How to extract trends from data using Principal Component Analysis in Constellab?
Principal Component Analysis (PCA) is a widely used tool to help scientists to discover important relationships in datasets. More theoretically speaking, PCA aims at identifying the combination of features (a.k.a principal components) that explain the main trends in your data.
We show here how to use Constellab to apply PCA method for data analysis, using the well-known IRIS dataset. The IRIS dataset consists of 50 samples from each of three species of Iris flower (Iris setosa, Iris virginica and Iris versicolor), in which four features are measured from each sample: the length and the width of the sepals and petals, in centimeters.
Let's go!
Data preparation and preview
We start by loading the iris dataset in the Databox of the digital lab. One can have a preview of the raw dataset by selecting the imported file.
Here the first 4 columns correspond to each of the 4 features of the dataset (the sepal length, the sepal width, the petal length, the petal width, in centimeters), while each line corresponds to a sample of the dataset. Each sample is tagged with the corresponding species (setosa, virginica or versicolor).

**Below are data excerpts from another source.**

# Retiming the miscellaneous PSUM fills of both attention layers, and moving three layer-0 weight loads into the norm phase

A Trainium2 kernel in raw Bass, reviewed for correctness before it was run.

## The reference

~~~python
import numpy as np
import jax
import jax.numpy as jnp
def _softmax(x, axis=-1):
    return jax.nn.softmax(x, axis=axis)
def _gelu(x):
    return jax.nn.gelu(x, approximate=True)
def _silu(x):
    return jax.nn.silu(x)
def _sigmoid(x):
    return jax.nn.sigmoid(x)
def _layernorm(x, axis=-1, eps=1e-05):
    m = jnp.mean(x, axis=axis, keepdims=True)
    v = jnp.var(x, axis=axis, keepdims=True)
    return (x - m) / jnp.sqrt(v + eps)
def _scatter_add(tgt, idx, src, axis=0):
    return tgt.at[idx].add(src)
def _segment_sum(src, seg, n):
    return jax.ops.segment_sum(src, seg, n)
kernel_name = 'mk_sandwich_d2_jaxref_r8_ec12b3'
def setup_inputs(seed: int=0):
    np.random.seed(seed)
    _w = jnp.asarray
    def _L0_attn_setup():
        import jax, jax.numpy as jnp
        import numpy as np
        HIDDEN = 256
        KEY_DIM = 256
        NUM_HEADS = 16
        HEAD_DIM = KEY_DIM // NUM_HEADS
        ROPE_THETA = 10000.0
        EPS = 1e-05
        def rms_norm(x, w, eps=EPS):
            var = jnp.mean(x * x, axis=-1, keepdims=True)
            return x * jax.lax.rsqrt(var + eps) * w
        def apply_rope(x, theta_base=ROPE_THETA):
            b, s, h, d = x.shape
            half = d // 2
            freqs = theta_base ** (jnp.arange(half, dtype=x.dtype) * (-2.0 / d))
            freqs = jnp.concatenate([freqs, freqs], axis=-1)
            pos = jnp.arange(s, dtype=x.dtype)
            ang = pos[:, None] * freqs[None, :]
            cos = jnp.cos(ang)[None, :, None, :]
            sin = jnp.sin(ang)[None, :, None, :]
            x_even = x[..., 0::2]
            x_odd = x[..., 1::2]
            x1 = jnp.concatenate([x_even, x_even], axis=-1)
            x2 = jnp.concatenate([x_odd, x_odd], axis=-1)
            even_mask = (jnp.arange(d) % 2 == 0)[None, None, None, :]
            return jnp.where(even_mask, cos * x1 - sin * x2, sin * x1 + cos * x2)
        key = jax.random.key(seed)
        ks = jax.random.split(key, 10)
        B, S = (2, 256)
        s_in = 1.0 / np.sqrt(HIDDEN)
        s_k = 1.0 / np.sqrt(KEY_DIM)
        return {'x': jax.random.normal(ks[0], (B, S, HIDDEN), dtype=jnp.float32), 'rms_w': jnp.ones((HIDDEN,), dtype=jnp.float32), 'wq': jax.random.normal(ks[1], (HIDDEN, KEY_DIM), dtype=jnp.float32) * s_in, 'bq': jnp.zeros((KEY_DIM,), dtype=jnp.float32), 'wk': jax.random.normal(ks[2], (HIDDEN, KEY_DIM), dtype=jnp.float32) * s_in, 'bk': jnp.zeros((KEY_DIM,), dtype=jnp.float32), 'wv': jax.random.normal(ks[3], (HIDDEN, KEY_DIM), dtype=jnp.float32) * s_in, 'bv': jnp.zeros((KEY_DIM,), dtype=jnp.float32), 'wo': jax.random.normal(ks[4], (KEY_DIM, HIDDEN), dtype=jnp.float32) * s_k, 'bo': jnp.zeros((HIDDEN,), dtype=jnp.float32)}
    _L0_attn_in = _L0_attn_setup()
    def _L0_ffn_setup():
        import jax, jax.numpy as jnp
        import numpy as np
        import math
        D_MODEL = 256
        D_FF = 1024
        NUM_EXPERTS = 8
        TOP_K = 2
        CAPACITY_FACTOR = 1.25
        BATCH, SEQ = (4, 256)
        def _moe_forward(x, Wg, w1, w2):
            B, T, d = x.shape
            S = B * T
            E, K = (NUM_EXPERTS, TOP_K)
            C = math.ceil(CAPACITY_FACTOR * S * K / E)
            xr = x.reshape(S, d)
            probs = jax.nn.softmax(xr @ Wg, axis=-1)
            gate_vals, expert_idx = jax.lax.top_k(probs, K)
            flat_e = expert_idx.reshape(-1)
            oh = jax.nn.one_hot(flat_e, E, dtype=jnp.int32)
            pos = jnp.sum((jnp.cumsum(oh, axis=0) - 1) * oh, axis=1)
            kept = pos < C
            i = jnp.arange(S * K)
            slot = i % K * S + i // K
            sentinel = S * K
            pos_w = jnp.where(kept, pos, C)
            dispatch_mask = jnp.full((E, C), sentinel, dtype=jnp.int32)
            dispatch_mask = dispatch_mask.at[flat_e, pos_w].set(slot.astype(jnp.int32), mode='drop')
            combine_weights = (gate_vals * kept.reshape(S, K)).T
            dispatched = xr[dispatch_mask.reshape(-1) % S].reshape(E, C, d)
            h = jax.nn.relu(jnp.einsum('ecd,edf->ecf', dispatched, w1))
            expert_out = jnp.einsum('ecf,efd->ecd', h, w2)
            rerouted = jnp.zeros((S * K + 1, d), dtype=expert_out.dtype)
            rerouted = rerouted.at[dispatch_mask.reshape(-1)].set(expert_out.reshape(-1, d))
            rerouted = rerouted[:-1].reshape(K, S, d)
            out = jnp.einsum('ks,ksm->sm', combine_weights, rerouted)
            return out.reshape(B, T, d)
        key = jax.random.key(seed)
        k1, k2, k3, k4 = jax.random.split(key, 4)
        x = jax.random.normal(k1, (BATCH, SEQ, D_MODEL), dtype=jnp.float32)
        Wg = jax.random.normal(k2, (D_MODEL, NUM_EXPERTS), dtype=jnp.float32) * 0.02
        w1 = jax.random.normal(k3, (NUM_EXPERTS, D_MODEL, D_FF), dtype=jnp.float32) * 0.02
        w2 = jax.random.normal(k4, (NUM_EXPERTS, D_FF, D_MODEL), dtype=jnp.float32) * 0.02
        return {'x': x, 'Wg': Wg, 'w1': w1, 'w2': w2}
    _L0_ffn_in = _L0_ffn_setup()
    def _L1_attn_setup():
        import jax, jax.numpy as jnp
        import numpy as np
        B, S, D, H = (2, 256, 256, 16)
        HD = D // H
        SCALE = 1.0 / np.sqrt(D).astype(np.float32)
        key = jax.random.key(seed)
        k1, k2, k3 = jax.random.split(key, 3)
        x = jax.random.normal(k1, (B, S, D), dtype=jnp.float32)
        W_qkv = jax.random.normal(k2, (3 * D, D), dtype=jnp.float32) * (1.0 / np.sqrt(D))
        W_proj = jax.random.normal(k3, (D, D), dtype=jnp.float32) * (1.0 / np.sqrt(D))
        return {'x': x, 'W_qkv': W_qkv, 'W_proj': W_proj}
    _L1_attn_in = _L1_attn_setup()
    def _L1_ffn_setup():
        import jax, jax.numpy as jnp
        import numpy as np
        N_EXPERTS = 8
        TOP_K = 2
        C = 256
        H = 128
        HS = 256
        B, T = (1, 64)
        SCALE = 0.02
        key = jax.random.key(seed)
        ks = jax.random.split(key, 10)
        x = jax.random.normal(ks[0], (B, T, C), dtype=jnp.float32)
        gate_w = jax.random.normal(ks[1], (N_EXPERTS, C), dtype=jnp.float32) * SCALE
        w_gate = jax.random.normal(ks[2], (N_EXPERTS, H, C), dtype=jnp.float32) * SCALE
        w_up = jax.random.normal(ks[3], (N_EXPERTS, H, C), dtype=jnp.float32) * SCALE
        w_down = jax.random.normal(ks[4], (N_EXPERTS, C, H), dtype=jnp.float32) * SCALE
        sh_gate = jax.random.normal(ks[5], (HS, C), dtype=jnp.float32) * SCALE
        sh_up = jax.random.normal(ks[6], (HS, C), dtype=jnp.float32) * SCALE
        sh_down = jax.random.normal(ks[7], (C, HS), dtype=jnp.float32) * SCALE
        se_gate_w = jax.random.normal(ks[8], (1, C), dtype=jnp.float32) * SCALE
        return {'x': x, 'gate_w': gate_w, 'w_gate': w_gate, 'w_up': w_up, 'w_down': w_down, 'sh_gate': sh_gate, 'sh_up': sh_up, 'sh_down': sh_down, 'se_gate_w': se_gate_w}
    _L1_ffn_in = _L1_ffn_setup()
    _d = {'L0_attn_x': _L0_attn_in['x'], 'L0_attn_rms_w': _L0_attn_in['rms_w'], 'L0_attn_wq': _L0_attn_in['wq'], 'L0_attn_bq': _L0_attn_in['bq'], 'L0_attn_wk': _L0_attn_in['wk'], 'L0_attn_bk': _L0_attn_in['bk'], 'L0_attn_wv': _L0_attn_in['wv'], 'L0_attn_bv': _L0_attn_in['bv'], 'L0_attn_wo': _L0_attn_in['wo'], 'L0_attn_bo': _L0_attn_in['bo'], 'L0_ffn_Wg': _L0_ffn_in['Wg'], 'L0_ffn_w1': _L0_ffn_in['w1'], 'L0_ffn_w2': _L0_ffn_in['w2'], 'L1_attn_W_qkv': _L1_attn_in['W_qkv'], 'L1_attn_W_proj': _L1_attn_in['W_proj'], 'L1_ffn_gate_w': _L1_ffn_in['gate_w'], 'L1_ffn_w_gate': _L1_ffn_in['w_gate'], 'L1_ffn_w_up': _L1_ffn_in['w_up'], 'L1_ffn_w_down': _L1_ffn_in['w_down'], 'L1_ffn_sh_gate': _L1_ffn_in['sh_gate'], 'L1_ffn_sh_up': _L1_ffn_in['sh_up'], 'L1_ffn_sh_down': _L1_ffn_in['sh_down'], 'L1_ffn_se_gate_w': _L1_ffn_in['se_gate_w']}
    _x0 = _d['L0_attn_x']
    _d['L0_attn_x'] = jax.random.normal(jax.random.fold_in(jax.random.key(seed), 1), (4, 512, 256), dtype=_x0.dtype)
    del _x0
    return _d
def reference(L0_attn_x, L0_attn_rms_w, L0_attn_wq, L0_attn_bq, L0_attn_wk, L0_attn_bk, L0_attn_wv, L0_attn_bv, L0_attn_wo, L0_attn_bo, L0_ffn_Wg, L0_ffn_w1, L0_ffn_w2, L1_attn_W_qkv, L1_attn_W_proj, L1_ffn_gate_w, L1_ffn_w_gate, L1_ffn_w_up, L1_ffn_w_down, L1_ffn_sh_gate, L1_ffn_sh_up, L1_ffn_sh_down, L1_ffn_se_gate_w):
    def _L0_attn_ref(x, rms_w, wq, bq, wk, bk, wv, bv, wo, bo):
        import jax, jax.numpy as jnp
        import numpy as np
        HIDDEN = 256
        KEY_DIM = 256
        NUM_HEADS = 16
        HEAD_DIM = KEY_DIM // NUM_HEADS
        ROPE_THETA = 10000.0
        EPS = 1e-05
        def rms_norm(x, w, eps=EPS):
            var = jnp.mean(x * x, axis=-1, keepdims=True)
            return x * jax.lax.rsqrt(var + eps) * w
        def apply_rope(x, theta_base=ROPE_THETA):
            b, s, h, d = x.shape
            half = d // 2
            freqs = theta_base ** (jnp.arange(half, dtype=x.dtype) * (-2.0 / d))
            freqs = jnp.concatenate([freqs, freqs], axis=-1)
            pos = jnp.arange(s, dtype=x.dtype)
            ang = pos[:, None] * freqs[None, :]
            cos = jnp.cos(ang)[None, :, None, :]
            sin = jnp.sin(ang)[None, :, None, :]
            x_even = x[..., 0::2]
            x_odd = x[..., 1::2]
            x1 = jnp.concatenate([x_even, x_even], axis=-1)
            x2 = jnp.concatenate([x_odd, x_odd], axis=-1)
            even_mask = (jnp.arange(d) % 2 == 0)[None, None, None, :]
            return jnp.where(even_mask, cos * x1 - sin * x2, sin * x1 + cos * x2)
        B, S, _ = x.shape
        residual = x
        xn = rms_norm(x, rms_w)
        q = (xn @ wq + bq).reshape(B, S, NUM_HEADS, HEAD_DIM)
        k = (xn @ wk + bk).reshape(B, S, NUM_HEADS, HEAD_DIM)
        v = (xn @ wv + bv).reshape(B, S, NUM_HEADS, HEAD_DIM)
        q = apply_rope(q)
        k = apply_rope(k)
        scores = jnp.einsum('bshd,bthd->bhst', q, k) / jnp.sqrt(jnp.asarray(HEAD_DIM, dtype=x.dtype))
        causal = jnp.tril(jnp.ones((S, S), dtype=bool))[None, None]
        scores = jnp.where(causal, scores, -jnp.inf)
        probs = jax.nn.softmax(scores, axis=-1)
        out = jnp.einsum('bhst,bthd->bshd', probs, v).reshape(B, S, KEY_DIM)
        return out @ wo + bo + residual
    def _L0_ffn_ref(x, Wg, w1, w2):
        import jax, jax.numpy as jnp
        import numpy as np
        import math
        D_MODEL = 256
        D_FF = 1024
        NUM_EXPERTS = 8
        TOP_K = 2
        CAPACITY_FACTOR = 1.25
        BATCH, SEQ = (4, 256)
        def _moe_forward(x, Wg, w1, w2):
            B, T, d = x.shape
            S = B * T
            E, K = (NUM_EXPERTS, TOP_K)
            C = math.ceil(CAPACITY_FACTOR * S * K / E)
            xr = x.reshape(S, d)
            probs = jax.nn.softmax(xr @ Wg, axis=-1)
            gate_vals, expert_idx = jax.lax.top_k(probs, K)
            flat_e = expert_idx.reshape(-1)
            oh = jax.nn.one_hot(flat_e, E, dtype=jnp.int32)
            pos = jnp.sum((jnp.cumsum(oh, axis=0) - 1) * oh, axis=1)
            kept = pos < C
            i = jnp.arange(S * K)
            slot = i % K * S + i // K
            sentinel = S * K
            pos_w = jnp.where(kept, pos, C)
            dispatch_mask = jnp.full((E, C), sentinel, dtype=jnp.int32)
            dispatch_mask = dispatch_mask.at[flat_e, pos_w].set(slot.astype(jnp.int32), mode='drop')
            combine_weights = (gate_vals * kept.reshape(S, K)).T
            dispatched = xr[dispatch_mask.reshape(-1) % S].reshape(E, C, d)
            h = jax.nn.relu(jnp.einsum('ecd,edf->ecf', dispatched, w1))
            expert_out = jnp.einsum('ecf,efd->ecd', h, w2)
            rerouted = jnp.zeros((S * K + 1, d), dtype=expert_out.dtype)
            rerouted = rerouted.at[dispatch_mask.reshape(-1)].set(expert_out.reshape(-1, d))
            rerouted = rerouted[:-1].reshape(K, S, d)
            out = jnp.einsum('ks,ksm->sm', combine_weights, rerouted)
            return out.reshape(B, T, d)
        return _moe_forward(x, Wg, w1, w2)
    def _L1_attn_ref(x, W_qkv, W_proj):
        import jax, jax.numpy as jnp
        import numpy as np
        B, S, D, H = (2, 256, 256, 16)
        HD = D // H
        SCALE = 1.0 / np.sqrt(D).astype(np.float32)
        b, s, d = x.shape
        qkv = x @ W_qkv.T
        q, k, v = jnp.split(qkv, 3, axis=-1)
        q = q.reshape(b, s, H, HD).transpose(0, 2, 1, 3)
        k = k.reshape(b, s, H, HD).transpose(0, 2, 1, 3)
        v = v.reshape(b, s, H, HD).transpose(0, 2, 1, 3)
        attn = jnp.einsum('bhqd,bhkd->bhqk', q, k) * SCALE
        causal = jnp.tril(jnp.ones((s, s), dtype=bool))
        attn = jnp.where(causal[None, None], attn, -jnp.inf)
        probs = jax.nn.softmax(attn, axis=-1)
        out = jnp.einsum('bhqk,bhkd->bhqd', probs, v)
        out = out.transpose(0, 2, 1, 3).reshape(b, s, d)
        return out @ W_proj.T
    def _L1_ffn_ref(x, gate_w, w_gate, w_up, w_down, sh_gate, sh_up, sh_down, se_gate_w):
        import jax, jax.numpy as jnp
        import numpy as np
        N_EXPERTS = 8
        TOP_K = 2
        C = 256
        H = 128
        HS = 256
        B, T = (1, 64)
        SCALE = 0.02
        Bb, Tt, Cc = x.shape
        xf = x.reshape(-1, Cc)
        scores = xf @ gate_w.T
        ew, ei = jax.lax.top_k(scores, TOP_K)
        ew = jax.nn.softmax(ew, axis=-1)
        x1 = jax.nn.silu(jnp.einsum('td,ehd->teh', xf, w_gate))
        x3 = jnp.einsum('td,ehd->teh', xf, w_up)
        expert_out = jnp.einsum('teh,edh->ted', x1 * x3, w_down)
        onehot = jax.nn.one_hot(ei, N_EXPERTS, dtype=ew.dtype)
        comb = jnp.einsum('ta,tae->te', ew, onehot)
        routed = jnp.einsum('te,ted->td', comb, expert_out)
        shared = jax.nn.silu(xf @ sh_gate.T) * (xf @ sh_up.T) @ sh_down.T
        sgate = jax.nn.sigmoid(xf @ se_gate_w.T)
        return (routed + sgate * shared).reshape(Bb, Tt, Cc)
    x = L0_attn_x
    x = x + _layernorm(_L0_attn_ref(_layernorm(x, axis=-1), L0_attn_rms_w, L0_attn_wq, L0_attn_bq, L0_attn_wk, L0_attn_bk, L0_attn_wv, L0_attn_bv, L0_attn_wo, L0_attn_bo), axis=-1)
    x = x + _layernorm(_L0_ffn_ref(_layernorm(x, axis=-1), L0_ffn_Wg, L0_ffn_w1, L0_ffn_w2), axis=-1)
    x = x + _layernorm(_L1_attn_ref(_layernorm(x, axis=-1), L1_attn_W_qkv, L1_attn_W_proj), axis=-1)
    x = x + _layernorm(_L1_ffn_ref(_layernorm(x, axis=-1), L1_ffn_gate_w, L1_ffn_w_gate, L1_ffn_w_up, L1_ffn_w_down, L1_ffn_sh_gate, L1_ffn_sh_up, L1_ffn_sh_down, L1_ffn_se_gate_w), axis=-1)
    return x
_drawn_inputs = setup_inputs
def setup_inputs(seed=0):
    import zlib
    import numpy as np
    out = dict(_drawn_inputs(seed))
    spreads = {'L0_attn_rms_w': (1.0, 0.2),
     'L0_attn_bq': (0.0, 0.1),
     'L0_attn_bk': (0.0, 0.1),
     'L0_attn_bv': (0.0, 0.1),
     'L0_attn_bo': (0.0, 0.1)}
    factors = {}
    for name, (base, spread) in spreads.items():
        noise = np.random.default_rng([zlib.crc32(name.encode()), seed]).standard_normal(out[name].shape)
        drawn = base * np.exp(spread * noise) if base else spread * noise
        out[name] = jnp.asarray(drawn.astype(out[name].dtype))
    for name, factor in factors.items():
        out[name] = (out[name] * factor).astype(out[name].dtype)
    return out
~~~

Building of the workflow for the PCA analysis
We then build the workflow that will be used for our analysis, by selecting and connecting together:
- the resource containing our processed Iris data as input data,
- the Table column scaler task to standardise the dataset (means=0, standard deviation=1)

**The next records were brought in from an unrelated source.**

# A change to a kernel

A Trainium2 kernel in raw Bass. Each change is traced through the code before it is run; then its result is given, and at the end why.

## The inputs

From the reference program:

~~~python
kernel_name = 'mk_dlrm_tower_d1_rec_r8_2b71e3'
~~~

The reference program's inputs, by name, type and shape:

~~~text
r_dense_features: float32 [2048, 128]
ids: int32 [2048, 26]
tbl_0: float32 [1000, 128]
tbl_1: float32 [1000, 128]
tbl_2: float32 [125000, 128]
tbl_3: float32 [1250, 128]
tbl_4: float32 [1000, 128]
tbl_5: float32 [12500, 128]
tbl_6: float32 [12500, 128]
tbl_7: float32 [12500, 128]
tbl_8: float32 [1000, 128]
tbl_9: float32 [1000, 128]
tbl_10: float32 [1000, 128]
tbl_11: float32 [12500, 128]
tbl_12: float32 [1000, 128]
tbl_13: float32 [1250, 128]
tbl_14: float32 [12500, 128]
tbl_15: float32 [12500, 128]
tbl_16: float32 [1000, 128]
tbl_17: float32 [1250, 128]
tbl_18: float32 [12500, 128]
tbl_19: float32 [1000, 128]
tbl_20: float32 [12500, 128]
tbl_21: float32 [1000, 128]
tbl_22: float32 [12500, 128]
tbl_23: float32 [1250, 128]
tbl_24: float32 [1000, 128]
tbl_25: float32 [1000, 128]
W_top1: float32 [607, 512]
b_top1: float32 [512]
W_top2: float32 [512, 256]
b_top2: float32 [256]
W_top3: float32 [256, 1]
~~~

- the PCA task, with a number of principal components computed set to 2 (meaning that we keep the two main components of the PCA analysis), and
- the output process which will collect the result of our analysis.
Running the PCA workflow analysis and viewing the results
After running the experiment, we can access the results in a table, as well as in a 2D scatter plot to see the first 2 principal components of the Iris dataset. Each dot of the scatter plot corresponds to a sample of the Iris dataset, while each color denotes the species of the sample. Here, we see a clear separation between setosa species and the other species, whereas versicor et virginica species are less well separated.
We can further get the variances explained by each component in a bar plot view. Here, we see that a large part of the variance of the Iris dataset is explained by the first principal component (more than 70%).
Your experiment and your report can now be shared among your nice collaborators 😀.